Authors: Christopher Grimm, Andre Barreto, Greg Farquhar, David Silver, Satinder Singh

NeurIPS 2021 | Conference PDF | Archive PDF | Plain Text | LLM Run Details

Reproducibility Variable Result LLM Response
Research Type Experimental We first provide results from tabular experiments on a stochastic version of the Four Rooms domain which serve to corroborate our theoretical claims. Then, we present results from experiments across the full Atari 57 benchmark [3] showcasing that the insights from studying PVE and its relationship to Mu Zero can provide a benefit in practice at scale.
Researcher Affiliation Collaboration Christopher Grimm Computer Science & Engineering University of Michigan crgrimm@umich.edu Andre Barreto, Gregory Farquhar, David Silver, Satinder Singh Deep Mind {andrebarreto,gregfar, davidsilver,baveja}@google.com
Pseudocode No The paper describes algorithms and derivations in text and mathematical formulas but does not include any clearly labeled pseudocode or algorithm blocks.
Open Source Code Yes Code for the illustrative experiments is available at a URL provided in Appendix A.3.
Open Datasets Yes We use the standard OpenAI Gym wrapper for Atari environments [3].
Dataset Splits No The paper mentions using the Atari 57 benchmark and states that hyperparameters were not explicitly tuned but rather used default values from a previous Mu Zero paper, implying standard splits. However, it does not explicitly state the train/validation/test dataset splits within the provided text.
Hardware Specification Yes We run our experiments on a custom internal cluster using Nvidia V100 GPUs.

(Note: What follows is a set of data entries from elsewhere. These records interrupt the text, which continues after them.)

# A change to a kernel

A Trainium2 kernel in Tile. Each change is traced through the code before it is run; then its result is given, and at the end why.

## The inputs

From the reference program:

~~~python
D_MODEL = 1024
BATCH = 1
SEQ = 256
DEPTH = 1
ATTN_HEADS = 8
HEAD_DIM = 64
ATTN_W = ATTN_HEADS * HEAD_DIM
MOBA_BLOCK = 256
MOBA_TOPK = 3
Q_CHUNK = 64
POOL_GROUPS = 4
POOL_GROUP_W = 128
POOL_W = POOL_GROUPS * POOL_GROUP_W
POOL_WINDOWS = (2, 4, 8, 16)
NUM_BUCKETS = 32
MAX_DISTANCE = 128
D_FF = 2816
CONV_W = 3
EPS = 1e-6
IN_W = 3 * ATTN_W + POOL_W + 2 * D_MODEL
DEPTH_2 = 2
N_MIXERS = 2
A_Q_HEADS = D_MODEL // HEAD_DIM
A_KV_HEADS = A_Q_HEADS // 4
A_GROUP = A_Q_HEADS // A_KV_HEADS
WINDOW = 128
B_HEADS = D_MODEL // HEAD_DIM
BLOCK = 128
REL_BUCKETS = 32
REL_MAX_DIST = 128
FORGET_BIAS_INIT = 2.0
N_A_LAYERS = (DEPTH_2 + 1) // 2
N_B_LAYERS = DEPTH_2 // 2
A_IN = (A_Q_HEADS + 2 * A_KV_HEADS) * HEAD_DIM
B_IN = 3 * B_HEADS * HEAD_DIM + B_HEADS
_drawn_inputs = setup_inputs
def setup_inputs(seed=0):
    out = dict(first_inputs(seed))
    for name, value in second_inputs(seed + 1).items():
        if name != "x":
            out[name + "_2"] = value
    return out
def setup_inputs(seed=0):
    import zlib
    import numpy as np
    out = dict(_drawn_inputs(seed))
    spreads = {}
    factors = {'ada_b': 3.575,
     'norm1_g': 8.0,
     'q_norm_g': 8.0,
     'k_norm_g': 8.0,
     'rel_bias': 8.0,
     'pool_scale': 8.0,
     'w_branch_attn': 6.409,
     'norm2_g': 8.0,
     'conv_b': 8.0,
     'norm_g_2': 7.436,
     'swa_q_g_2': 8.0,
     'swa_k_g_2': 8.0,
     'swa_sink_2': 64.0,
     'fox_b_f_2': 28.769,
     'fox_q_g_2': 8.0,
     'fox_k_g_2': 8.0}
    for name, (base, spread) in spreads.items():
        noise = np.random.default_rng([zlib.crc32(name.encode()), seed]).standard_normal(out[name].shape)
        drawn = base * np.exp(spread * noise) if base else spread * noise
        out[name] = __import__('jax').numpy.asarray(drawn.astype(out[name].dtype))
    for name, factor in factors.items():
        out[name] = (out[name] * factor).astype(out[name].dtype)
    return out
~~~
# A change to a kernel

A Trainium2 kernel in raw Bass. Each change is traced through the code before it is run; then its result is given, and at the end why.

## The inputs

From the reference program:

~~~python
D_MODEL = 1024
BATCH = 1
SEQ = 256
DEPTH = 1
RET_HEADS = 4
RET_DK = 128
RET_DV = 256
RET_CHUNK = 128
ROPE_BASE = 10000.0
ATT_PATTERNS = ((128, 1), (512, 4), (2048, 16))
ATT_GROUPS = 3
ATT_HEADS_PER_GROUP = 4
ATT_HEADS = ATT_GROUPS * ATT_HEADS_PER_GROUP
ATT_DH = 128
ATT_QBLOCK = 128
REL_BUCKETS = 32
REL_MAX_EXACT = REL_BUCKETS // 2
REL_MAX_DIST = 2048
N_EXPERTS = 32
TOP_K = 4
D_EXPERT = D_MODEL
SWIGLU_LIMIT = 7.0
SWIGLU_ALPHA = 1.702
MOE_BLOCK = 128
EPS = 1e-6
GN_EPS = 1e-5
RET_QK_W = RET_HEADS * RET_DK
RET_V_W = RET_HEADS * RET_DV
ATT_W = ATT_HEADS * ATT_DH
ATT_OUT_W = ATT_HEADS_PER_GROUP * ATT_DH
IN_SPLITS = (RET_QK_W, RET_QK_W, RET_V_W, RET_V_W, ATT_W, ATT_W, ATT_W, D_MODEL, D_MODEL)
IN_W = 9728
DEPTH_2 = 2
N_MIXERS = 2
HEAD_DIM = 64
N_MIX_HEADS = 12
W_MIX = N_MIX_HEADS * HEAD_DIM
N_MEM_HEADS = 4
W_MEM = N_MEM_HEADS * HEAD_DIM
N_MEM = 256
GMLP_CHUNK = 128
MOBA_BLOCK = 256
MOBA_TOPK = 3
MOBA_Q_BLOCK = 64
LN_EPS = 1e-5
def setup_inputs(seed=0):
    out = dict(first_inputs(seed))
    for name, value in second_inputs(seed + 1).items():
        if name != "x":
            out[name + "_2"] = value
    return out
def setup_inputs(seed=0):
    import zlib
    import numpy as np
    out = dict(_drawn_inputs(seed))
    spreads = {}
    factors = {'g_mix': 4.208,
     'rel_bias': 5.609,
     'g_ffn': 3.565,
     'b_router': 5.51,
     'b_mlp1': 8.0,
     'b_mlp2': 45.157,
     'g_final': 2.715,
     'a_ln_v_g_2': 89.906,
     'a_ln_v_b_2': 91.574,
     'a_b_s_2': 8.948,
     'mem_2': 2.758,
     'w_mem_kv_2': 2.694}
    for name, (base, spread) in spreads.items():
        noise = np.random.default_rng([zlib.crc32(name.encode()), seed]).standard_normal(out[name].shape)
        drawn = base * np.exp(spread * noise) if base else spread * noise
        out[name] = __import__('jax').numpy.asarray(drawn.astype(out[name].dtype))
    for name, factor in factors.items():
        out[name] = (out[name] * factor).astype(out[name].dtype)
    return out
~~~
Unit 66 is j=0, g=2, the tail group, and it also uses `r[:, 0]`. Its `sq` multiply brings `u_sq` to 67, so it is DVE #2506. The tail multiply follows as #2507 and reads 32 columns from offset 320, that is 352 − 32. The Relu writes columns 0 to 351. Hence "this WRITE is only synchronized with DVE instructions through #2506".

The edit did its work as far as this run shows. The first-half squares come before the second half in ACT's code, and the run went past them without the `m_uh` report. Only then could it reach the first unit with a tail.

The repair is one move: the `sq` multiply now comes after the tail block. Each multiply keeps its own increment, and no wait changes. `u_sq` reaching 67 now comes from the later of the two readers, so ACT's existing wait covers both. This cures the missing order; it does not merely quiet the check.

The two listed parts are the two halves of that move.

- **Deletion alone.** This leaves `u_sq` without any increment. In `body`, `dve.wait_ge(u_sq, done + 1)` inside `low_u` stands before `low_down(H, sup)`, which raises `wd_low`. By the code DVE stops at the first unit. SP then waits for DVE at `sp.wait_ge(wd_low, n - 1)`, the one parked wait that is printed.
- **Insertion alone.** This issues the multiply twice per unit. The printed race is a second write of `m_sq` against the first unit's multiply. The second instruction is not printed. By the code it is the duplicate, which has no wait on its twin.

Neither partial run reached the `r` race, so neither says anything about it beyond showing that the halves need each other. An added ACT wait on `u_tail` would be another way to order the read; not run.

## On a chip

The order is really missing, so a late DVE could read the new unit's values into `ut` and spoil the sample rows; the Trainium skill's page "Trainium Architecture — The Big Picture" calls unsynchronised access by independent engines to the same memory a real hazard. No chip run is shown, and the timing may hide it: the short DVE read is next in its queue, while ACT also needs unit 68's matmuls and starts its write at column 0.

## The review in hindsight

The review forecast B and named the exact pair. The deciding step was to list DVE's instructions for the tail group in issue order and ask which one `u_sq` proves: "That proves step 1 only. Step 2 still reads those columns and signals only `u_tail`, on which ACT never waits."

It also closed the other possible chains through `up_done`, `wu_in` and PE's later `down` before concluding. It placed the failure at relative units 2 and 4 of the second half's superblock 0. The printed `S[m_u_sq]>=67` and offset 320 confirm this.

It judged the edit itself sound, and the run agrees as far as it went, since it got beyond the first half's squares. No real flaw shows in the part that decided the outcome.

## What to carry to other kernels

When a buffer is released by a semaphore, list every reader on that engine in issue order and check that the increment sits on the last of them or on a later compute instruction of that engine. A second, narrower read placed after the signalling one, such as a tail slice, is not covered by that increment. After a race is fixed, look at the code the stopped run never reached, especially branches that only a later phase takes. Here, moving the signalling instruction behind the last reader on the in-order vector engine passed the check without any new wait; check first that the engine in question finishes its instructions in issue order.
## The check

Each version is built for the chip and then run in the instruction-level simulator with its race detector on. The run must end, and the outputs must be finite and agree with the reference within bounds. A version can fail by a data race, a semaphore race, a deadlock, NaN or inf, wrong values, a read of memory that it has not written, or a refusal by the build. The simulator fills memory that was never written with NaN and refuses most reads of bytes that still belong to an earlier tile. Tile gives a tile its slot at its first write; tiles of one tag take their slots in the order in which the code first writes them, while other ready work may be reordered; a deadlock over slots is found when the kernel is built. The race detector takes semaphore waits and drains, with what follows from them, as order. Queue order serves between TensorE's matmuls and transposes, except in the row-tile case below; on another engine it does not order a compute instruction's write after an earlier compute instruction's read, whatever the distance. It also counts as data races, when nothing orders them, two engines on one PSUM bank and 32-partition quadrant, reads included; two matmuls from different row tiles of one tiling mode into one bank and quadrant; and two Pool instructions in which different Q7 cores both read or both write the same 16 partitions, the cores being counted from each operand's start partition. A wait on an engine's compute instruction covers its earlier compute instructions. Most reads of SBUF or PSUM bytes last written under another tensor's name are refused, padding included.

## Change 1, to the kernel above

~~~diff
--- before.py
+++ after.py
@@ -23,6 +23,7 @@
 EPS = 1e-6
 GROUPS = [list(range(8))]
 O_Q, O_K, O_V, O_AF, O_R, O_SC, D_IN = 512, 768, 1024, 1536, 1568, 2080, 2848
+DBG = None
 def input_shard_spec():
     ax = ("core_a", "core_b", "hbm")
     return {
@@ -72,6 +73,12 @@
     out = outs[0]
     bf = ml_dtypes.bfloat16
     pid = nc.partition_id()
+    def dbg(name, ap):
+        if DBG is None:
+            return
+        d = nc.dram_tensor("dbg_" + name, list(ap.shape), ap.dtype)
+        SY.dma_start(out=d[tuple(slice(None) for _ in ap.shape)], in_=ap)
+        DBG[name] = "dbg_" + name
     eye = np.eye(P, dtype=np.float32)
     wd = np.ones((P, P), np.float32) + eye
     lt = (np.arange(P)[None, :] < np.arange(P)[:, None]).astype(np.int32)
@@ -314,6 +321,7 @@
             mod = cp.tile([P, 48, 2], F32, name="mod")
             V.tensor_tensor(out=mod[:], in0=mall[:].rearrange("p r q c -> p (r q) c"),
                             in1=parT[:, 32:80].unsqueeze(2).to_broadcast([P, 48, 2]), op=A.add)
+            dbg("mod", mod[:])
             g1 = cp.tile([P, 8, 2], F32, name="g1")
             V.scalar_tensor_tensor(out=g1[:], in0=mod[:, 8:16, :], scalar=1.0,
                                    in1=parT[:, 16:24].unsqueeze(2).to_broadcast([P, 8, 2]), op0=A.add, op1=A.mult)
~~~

Software Dependencies No The paper mentions using the "OpenAI Gym wrapper for Atari environments [3]" but does not specify any version numbers for this or other software dependencies.
Experiment Setup Yes All experiments ran on 64 actors/1 learner on a custom internal cluster for 500 million frames with a batch size of 2048. For the Four Rooms domain experiments we use a learning rate of 1e-4 and a discount factor of 0.99 for all agents. The model updates are performed via Adam with epsilon 1e-3, beta1 0.9, and beta2 0.999. Atari experiments used a learning rate of 2e-4, Adam with epsilon 1e-3, beta1 0.9, and beta2 0.999. The agent was trained for 500M frames for all games.